__PROBLEM DESCRIPTION__: In the material below, some lines carry "instead". Copy each such line.

__EXTRACTED INFORMATION__:
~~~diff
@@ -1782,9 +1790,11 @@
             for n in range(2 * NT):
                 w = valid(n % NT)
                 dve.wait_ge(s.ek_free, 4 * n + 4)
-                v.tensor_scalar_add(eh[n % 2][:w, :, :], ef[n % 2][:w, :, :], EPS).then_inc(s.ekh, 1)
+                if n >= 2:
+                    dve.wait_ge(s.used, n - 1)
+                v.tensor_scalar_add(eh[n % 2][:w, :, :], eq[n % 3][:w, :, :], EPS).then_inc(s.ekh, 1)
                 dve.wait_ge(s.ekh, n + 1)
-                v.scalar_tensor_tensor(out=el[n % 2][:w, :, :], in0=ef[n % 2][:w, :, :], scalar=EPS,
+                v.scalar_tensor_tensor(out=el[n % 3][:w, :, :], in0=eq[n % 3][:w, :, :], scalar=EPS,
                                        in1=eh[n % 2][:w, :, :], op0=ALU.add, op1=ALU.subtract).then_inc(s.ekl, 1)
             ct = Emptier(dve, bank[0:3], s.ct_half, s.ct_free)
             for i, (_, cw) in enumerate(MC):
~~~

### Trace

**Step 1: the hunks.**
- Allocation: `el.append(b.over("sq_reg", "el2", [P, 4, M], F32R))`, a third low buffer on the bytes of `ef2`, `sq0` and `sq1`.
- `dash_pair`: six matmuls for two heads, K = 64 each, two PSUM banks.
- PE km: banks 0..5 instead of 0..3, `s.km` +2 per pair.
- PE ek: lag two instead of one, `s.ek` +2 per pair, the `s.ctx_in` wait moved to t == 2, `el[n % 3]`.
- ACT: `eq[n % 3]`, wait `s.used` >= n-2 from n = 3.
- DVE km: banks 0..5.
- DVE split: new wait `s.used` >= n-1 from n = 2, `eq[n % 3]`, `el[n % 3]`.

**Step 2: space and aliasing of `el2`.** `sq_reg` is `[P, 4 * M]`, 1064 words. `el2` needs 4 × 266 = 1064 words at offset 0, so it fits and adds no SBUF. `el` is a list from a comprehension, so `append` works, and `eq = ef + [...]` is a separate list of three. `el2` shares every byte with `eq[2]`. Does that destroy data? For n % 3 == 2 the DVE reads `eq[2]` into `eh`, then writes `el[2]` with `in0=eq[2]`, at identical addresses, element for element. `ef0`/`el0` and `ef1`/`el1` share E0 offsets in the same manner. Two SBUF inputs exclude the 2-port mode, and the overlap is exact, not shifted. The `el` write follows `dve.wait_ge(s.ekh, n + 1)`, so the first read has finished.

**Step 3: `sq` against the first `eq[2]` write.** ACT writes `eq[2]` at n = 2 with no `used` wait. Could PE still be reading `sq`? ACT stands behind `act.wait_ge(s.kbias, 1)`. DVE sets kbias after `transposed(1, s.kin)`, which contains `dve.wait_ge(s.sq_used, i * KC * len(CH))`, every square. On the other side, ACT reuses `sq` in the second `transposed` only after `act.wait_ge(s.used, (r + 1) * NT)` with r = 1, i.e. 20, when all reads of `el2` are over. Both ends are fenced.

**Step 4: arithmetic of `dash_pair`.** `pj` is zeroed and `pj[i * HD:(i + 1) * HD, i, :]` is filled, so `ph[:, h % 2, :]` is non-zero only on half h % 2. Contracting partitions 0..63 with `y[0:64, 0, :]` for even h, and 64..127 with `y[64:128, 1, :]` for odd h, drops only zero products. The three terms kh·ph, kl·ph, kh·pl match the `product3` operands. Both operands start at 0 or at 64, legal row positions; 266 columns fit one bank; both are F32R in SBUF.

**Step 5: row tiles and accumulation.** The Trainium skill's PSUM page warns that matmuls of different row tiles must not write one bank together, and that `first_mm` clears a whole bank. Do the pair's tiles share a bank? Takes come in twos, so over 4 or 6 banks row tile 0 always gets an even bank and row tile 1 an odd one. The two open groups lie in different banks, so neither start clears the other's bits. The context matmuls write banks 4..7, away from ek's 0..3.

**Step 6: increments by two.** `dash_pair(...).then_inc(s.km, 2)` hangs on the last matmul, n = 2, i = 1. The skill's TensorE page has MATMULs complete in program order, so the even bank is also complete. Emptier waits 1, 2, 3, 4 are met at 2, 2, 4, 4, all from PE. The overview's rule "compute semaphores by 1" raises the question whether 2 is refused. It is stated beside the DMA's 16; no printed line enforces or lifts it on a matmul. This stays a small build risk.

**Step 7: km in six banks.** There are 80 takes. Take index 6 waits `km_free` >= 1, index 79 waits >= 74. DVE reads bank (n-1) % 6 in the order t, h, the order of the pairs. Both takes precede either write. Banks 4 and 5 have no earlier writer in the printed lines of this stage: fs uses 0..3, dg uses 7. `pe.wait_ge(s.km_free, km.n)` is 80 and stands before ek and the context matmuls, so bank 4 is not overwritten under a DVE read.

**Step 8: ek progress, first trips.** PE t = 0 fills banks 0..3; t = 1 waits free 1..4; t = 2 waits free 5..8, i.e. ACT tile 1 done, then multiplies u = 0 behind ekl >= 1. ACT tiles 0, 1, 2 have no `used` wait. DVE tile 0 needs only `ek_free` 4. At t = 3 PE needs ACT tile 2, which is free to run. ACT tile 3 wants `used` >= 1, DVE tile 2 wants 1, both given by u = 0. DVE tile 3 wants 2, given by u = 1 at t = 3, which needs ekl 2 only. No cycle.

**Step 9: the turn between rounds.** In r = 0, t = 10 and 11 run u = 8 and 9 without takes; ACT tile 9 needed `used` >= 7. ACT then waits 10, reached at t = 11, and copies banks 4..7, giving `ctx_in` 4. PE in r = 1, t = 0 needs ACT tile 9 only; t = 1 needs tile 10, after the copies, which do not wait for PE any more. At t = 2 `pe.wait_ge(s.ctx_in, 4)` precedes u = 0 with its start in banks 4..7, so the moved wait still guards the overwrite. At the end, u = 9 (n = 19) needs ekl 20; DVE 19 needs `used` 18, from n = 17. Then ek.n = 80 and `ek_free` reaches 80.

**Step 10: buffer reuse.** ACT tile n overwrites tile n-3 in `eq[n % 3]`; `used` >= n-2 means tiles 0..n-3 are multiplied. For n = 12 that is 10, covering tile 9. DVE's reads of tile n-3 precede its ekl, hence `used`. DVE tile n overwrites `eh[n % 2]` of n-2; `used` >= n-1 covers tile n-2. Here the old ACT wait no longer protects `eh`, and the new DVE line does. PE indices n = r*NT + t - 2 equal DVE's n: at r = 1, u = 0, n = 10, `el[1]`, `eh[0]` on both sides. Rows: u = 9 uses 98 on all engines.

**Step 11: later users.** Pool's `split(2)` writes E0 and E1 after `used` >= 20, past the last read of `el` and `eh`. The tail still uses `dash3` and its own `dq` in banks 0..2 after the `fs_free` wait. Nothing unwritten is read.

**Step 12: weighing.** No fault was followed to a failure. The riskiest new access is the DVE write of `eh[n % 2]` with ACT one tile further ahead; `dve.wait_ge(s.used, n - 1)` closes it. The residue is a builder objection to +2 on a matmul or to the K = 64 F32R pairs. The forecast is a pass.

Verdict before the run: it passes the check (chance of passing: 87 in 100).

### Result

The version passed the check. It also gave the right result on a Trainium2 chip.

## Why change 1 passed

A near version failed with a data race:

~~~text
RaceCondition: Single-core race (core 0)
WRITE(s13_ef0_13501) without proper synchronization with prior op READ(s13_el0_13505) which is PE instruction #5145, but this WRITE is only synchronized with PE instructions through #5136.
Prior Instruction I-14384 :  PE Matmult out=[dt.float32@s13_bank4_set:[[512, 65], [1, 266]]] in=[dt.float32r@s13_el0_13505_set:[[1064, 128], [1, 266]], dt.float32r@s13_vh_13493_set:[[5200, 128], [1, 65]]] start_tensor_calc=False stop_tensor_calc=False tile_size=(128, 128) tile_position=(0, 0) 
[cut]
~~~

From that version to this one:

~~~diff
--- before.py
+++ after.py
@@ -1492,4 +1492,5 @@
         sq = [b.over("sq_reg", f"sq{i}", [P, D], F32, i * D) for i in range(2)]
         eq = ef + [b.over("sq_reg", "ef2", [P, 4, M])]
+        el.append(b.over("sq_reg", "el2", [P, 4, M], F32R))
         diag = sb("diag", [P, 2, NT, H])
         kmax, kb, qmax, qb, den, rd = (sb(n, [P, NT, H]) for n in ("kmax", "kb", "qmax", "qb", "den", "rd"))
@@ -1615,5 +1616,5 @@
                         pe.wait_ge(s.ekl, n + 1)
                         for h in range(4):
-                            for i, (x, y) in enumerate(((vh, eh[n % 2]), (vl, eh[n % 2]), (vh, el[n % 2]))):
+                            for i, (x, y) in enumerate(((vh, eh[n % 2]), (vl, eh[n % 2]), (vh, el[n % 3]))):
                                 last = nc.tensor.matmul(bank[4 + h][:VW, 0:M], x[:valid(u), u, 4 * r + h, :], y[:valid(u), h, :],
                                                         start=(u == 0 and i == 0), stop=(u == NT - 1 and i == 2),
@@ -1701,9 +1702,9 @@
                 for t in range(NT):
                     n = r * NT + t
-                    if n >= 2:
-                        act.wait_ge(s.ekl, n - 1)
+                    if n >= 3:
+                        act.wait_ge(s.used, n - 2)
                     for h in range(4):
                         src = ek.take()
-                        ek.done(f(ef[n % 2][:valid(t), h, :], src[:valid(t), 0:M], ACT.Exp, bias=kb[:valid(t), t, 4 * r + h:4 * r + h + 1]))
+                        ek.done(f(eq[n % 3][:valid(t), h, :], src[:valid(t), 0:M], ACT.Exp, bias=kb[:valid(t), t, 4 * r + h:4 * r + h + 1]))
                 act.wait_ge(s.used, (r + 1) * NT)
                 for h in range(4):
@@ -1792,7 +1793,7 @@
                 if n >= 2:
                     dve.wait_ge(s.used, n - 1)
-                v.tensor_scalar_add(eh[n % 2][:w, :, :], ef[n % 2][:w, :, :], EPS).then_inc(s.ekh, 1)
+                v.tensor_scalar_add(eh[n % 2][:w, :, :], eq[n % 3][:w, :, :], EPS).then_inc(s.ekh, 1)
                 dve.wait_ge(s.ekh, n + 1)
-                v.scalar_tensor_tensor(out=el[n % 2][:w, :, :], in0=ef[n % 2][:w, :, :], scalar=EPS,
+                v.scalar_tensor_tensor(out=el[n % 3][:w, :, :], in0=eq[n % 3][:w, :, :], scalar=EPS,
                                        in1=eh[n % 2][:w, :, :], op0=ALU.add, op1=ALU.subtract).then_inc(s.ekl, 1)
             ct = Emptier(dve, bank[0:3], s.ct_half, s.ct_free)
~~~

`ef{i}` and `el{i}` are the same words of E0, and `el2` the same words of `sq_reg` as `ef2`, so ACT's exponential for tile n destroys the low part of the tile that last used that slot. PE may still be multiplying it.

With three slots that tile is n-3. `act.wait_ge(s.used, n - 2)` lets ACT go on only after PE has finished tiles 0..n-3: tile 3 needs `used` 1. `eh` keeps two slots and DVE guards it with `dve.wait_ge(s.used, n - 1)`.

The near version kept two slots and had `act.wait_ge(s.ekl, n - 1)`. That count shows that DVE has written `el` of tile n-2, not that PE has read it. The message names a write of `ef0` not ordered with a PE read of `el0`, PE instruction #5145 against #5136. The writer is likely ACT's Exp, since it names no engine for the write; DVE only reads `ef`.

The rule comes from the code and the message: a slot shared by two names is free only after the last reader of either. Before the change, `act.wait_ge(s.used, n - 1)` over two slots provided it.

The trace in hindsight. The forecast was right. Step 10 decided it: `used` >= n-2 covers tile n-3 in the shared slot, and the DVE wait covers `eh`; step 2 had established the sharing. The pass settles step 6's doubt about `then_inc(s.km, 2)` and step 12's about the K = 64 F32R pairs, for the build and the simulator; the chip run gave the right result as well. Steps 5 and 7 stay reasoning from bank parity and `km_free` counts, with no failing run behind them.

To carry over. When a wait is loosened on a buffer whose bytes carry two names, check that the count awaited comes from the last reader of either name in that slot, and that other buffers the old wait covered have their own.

__OUTPUT OF THE EXERCISE__:
- PE km: banks 0..5 instead of 0..3, `s.km` +2 per pair.
- PE ek: lag two instead of one, `s.ek` +2 per pair, the `s.ctx_in` wait moved to t == 2, `el[n % 3]`.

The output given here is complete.